- Your task -
Lines to restate from the data below: from the one containing "diagonal, masks = (bank_s(i)[:, t" to the one containing "pt_split(n, before, 0)", both included. Give them again exactly, and only them.

- Data supplied -
····················
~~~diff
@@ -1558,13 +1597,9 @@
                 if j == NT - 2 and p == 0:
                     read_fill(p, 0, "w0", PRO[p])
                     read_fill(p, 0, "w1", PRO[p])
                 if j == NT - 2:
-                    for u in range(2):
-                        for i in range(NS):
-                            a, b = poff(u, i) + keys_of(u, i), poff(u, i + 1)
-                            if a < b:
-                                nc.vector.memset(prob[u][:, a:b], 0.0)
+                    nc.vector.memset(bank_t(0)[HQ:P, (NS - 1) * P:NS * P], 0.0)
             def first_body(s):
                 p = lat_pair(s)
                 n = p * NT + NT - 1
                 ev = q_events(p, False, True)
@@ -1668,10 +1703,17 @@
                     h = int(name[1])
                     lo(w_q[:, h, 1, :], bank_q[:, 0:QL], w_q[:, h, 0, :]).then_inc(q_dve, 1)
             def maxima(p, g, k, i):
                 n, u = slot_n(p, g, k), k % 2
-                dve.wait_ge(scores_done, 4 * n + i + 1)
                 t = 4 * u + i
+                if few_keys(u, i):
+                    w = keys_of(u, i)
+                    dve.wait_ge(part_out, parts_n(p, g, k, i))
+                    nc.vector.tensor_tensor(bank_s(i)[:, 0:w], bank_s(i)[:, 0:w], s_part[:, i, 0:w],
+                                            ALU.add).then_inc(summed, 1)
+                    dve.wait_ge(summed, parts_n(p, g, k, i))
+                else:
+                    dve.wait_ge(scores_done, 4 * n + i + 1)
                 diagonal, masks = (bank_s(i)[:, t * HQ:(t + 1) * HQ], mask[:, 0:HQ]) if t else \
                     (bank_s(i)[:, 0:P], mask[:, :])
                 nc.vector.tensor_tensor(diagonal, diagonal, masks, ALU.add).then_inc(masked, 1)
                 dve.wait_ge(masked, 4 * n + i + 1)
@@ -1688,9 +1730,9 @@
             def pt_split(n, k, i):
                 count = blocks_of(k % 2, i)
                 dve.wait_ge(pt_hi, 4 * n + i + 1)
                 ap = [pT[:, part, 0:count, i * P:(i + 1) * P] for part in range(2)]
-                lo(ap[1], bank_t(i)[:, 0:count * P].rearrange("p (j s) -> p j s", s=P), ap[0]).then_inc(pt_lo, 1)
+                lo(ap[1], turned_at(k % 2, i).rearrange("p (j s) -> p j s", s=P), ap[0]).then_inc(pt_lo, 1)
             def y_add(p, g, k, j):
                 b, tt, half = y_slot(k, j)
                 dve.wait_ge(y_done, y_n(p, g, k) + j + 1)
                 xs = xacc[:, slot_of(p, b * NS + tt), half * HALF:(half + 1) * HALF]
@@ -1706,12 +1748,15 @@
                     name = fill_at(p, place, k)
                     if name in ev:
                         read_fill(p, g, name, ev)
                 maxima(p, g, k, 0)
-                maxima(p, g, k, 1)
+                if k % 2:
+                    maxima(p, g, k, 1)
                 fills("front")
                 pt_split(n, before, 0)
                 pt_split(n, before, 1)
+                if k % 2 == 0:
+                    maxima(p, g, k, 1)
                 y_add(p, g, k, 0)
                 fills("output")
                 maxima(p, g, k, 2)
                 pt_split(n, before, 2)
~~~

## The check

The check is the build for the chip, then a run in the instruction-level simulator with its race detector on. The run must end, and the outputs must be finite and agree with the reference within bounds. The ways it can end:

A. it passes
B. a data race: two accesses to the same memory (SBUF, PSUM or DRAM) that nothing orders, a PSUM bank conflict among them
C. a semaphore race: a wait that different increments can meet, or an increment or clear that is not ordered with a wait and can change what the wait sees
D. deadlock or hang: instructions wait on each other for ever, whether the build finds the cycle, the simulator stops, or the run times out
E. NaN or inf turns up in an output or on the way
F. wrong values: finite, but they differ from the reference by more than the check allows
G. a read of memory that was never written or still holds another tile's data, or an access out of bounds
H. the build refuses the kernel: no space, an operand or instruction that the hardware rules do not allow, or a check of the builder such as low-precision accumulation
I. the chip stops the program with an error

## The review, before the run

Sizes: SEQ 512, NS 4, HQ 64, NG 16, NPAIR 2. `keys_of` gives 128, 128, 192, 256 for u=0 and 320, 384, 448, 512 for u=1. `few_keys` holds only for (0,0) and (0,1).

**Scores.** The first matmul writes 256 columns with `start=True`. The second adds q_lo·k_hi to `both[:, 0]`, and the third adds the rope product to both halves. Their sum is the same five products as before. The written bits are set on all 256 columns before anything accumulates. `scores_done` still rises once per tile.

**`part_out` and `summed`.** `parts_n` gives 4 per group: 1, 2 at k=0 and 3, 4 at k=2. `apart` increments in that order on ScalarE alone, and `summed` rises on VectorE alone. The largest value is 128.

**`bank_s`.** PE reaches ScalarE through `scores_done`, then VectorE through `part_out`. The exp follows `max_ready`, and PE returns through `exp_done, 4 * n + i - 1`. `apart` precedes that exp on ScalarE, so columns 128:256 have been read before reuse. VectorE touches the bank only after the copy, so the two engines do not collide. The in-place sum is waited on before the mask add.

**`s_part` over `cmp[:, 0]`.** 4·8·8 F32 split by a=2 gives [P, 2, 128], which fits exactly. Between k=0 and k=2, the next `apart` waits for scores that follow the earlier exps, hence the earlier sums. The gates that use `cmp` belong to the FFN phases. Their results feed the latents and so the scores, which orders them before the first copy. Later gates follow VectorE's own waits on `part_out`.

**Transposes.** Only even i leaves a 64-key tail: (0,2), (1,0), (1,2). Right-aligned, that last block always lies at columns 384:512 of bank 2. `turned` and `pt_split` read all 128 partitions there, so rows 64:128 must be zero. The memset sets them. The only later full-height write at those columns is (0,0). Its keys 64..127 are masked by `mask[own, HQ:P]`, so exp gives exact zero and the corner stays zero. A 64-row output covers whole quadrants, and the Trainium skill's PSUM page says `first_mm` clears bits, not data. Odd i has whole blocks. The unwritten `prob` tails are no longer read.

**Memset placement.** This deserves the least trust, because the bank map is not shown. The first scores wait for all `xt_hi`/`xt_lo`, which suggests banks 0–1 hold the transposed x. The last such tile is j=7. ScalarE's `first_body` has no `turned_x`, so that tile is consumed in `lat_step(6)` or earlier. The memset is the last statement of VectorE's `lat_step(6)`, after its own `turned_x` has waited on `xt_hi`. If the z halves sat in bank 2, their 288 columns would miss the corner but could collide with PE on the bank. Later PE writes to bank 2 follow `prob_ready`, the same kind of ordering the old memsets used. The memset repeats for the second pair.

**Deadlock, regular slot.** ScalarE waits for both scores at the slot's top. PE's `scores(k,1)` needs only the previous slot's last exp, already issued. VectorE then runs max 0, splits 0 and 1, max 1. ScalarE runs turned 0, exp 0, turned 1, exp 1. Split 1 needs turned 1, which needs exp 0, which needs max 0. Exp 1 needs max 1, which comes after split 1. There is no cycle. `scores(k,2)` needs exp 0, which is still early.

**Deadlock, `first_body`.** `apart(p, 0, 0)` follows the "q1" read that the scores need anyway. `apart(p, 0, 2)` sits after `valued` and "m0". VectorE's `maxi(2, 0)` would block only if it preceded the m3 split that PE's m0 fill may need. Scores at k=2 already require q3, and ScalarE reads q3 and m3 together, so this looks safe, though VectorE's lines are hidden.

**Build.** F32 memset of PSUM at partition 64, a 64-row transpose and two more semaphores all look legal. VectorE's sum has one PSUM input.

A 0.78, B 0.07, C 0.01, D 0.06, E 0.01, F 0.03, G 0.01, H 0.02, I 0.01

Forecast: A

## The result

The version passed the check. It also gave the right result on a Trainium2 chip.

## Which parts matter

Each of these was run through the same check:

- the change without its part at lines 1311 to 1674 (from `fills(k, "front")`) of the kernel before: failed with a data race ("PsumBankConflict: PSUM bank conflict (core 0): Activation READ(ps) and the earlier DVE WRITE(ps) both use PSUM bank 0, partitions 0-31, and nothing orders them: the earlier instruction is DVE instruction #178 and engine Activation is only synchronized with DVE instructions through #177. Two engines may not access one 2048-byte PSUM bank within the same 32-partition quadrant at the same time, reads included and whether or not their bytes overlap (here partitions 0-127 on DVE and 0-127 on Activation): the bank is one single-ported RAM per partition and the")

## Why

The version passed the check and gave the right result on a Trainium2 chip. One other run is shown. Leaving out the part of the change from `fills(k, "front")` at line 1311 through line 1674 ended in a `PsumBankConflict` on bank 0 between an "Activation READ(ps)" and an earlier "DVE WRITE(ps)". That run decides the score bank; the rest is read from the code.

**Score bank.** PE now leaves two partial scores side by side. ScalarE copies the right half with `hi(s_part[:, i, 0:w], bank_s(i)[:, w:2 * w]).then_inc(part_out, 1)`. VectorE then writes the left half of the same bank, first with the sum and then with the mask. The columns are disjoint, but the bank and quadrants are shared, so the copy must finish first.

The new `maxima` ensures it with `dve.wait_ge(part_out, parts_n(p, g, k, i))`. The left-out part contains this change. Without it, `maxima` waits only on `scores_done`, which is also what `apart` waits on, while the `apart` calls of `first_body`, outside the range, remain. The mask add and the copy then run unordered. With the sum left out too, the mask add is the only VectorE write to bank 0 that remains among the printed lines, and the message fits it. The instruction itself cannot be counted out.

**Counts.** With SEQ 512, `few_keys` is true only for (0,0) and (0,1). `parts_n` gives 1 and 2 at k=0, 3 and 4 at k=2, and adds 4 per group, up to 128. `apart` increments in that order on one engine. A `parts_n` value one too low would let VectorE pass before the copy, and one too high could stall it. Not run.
····················
- Task answer -
                 diagonal, masks = (bank_s(i)[:, t * HQ:(t + 1) * HQ], mask[:, 0:HQ]) if t else \
                     (bank_s(i)[:, 0:P], mask[:, :])
                 nc.vector.tensor_tensor(diagonal, diagonal, masks, ALU.add).then_inc(masked, 1)
                 dve.wait_ge(masked, 4 * n + i + 1)
@@ -1688,9 +1730,9 @@
             def pt_split(n, k, i):
                 count = blocks_of(k % 2, i)
                 dve.wait_ge(pt_hi, 4 * n + i + 1)
                 ap = [pT[:, part, 0:count, i * P:(i + 1) * P] for part in range(2)]
-                lo(ap[1], bank_t(i)[:, 0:count * P].rearrange("p (j s) -> p j s", s=P), ap[0]).then_inc(pt_lo, 1)
+                lo(ap[1], turned_at(k % 2, i).rearrange("p (j s) -> p j s", s=P), ap[0]).then_inc(pt_lo, 1)
             def y_add(p, g, k, j):
                 b, tt, half = y_slot(k, j)
                 dve.wait_ge(y_done, y_n(p, g, k) + j + 1)
                 xs = xacc[:, slot_of(p, b * NS + tt), half * HALF:(half + 1) * HALF]
@@ -1706,12 +1748,15 @@
                     name = fill_at(p, place, k)
                     if name in ev:
                         read_fill(p, g, name, ev)
                 maxima(p, g, k, 0)
-                maxima(p, g, k, 1)
+                if k % 2:
+                    maxima(p, g, k, 1)
                 fills("front")
                 pt_split(n, before, 0)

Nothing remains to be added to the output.